- [Exercise objective]:
The lines from the first line of the entries through the line containing "gains V chunk" are to be repeated exactly, with both of those lines included.

- [Data shown]:
* * *
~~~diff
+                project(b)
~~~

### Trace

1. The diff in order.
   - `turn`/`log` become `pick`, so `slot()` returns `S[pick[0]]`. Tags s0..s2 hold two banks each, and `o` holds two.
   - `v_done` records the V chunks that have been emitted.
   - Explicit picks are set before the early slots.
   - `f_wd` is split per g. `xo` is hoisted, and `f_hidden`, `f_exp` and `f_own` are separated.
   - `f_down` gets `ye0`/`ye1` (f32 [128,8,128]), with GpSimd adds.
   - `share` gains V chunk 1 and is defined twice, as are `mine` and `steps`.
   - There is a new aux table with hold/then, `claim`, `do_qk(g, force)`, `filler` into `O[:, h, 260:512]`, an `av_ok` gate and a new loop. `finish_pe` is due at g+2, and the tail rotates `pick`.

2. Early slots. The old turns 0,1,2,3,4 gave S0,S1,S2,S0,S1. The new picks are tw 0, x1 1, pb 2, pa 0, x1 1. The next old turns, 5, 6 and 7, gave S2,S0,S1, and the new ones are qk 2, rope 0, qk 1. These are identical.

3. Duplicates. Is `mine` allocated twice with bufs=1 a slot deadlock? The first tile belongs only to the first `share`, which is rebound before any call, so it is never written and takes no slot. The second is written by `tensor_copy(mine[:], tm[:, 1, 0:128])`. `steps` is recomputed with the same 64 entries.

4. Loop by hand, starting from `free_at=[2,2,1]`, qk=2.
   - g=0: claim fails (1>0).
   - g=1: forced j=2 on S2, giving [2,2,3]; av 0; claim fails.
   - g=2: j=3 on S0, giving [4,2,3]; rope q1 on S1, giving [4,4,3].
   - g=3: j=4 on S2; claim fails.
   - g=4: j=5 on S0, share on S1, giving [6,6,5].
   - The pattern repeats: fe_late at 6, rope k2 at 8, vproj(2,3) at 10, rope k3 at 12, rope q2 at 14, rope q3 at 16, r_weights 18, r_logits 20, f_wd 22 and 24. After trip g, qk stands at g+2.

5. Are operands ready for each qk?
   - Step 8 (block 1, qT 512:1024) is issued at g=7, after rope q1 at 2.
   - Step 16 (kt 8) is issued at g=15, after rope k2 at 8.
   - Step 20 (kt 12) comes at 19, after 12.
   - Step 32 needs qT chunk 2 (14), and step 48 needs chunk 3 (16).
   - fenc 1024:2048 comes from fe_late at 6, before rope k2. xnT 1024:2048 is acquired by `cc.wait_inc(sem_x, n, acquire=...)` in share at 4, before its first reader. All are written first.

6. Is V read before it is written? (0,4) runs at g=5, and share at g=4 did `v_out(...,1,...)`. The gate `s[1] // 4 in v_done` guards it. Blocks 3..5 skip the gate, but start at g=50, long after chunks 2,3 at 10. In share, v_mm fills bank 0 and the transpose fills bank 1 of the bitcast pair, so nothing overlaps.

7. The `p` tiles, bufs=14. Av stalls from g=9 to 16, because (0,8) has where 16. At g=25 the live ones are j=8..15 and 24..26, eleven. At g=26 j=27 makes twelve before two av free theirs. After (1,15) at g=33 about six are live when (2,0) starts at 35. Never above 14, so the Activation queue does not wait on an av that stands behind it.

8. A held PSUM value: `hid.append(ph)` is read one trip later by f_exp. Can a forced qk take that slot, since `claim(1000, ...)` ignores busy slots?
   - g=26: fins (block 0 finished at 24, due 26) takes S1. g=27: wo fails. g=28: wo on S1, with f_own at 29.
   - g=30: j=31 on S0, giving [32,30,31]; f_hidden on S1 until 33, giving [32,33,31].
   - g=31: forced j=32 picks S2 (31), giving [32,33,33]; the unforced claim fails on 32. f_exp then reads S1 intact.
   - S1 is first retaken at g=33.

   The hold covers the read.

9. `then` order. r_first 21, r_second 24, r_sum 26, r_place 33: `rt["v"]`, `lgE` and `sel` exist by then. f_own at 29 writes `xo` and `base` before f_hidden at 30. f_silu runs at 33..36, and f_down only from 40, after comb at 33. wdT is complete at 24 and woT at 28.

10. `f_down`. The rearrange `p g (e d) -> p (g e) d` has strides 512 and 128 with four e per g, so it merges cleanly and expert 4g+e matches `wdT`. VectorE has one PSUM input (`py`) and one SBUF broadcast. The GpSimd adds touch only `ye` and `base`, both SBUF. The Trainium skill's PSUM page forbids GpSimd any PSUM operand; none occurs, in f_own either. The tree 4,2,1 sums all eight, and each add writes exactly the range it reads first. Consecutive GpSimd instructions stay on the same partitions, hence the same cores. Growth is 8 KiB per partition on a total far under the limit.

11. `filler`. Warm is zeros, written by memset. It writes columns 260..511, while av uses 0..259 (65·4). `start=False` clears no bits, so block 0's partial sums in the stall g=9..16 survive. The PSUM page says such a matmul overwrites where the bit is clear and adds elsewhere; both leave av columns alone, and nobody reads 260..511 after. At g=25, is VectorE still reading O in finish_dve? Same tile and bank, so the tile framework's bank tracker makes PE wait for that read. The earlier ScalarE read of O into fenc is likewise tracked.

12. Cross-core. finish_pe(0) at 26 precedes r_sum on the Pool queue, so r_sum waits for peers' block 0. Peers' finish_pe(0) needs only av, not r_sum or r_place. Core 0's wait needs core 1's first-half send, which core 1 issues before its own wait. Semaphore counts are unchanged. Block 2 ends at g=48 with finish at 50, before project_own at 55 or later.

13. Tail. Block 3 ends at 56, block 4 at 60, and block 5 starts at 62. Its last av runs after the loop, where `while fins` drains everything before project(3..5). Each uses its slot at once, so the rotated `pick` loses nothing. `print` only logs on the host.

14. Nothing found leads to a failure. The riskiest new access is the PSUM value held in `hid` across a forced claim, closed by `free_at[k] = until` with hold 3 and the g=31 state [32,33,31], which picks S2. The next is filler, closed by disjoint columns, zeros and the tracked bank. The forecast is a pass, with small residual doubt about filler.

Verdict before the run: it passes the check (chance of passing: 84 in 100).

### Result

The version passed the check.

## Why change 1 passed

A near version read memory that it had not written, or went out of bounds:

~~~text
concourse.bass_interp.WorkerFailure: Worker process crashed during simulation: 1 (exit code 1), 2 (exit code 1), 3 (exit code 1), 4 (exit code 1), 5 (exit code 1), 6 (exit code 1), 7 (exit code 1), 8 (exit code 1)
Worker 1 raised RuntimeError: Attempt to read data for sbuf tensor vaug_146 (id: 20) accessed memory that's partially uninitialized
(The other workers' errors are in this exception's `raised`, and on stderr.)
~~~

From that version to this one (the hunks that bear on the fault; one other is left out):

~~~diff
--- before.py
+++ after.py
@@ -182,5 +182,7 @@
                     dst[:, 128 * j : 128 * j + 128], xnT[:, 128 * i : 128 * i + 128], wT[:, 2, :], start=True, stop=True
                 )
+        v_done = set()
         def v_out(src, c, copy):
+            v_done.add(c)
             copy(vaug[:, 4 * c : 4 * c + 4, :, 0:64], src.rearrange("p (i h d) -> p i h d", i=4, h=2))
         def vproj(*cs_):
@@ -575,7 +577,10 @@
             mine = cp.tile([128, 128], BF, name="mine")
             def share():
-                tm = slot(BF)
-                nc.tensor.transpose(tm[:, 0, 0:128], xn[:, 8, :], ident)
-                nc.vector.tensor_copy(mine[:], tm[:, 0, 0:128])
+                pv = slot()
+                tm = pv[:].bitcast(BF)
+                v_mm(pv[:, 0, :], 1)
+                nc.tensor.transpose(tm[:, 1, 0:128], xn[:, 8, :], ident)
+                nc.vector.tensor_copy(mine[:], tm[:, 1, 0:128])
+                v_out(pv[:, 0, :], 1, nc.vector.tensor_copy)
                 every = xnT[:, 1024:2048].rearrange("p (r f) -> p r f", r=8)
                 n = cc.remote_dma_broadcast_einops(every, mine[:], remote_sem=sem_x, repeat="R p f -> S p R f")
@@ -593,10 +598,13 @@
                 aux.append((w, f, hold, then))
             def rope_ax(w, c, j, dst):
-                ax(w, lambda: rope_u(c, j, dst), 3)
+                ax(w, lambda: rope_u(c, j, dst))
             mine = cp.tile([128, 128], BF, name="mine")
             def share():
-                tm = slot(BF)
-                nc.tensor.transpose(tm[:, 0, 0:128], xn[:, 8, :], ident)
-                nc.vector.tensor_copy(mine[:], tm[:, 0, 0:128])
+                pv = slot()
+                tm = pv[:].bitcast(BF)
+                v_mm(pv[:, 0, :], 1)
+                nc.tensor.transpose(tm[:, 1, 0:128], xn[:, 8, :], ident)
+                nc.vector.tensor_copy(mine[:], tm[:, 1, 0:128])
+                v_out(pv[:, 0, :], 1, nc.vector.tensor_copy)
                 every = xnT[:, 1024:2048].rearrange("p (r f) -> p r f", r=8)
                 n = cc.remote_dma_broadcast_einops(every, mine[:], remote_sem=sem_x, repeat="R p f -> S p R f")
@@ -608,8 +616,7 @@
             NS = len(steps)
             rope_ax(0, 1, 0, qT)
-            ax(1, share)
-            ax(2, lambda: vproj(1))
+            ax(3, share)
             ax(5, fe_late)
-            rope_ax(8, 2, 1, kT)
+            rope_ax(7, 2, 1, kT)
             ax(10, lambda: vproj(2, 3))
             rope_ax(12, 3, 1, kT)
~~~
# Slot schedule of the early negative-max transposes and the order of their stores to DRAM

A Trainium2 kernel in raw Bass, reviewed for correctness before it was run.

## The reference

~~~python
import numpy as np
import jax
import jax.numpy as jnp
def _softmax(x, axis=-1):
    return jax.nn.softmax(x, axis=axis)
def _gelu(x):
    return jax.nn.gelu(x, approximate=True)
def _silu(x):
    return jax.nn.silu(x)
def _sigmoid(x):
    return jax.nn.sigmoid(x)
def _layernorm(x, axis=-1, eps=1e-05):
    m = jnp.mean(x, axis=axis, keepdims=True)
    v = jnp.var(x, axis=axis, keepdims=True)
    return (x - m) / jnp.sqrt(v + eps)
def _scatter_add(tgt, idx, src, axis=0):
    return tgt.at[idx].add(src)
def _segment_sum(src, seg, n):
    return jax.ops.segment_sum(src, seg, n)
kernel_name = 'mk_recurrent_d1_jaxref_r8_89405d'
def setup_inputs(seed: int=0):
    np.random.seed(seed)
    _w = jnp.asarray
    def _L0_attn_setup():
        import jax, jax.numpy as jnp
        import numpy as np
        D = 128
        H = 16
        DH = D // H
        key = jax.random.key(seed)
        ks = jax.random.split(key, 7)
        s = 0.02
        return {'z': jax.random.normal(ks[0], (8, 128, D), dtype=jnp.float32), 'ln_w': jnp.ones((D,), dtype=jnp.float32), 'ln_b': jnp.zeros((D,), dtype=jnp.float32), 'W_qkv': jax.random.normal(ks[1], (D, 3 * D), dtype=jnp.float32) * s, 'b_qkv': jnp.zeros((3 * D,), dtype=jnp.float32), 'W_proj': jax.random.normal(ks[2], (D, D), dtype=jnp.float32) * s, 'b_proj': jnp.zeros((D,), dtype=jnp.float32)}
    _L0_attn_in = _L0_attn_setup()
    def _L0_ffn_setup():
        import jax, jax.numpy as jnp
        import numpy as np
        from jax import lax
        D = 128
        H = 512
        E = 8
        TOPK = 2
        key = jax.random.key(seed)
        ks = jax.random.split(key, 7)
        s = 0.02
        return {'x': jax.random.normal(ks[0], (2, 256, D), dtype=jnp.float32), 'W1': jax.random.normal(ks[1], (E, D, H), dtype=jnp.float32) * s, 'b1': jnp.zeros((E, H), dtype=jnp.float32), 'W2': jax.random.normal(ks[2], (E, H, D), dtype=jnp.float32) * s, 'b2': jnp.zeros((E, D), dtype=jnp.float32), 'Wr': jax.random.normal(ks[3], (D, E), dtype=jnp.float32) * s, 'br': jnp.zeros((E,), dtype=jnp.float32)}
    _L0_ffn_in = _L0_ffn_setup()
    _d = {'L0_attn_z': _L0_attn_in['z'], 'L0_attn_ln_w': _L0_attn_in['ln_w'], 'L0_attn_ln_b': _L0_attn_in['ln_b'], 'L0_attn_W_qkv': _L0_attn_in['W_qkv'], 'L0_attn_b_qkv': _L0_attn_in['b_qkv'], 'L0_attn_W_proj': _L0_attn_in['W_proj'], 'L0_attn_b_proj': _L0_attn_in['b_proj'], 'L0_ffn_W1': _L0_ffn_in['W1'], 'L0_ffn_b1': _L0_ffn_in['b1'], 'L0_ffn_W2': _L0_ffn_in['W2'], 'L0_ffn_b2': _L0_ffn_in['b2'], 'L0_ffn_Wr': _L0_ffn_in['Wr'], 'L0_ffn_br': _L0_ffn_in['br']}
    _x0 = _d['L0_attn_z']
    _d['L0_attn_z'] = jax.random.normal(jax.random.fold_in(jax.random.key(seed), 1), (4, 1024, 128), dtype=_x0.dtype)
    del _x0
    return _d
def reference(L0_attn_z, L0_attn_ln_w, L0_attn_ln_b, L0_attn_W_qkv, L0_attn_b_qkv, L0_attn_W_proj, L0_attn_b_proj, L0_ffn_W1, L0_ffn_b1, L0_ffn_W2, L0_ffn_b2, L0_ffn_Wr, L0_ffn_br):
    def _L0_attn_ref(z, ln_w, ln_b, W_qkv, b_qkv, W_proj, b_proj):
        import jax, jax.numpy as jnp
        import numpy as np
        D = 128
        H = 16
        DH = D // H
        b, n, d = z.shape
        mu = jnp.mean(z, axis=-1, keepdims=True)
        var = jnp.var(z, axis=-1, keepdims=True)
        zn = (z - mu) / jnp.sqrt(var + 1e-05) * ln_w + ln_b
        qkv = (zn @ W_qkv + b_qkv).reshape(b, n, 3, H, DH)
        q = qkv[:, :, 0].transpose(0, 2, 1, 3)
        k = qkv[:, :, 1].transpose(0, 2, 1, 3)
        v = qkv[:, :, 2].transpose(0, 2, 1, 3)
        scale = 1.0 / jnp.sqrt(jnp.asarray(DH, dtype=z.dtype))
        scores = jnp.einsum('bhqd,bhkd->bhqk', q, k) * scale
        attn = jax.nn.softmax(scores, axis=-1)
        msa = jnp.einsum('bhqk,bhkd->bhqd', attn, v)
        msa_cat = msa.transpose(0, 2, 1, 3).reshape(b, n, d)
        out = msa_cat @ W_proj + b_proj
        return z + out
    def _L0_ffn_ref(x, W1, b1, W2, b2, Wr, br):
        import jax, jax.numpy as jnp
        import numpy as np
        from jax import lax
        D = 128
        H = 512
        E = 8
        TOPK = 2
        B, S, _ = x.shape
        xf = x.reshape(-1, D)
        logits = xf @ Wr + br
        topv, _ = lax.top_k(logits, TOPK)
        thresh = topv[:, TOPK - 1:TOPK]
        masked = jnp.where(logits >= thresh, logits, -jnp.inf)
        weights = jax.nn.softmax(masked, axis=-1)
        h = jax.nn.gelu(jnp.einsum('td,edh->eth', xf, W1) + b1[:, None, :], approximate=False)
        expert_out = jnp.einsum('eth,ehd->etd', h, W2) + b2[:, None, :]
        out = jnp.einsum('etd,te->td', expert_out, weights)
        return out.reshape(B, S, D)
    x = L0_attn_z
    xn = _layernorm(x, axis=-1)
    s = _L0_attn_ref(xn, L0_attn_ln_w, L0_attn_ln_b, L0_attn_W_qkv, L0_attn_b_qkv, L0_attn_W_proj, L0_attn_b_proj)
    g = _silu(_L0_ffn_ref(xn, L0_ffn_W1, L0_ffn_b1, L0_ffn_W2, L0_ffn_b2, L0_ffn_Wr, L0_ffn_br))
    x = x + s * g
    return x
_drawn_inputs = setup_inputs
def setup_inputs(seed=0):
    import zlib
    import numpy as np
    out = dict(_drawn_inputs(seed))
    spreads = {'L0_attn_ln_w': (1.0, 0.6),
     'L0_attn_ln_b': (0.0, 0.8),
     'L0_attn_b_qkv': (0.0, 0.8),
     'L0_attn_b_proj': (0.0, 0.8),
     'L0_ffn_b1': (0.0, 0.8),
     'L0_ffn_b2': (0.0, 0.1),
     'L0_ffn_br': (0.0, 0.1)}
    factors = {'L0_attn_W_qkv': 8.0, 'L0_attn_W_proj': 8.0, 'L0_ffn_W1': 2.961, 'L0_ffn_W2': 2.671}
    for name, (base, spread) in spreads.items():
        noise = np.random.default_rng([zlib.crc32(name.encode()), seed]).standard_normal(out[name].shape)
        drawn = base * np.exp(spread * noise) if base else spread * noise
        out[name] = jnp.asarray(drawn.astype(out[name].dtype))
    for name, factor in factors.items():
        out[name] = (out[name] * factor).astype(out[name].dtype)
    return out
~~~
* * *
- [Result]:
~~~diff
+                project(b)
~~~

### Trace

1. The diff in order.
   - `turn`/`log` become `pick`, so `slot()` returns `S[pick[0]]`. Tags s0..s2 hold two banks each, and `o` holds two.
   - `v_done` records the V chunks that have been emitted.
   - Explicit picks are set before the early slots.
   - `f_wd` is split per g. `xo` is hoisted, and `f_hidden`, `f_exp` and `f_own` are separated.
   - `f_down` gets `ye0`/`ye1` (f32 [128,8,128]), with GpSimd adds.
   - `share` gains V chunk 1 and is defined twice, as are `mine` and `steps`.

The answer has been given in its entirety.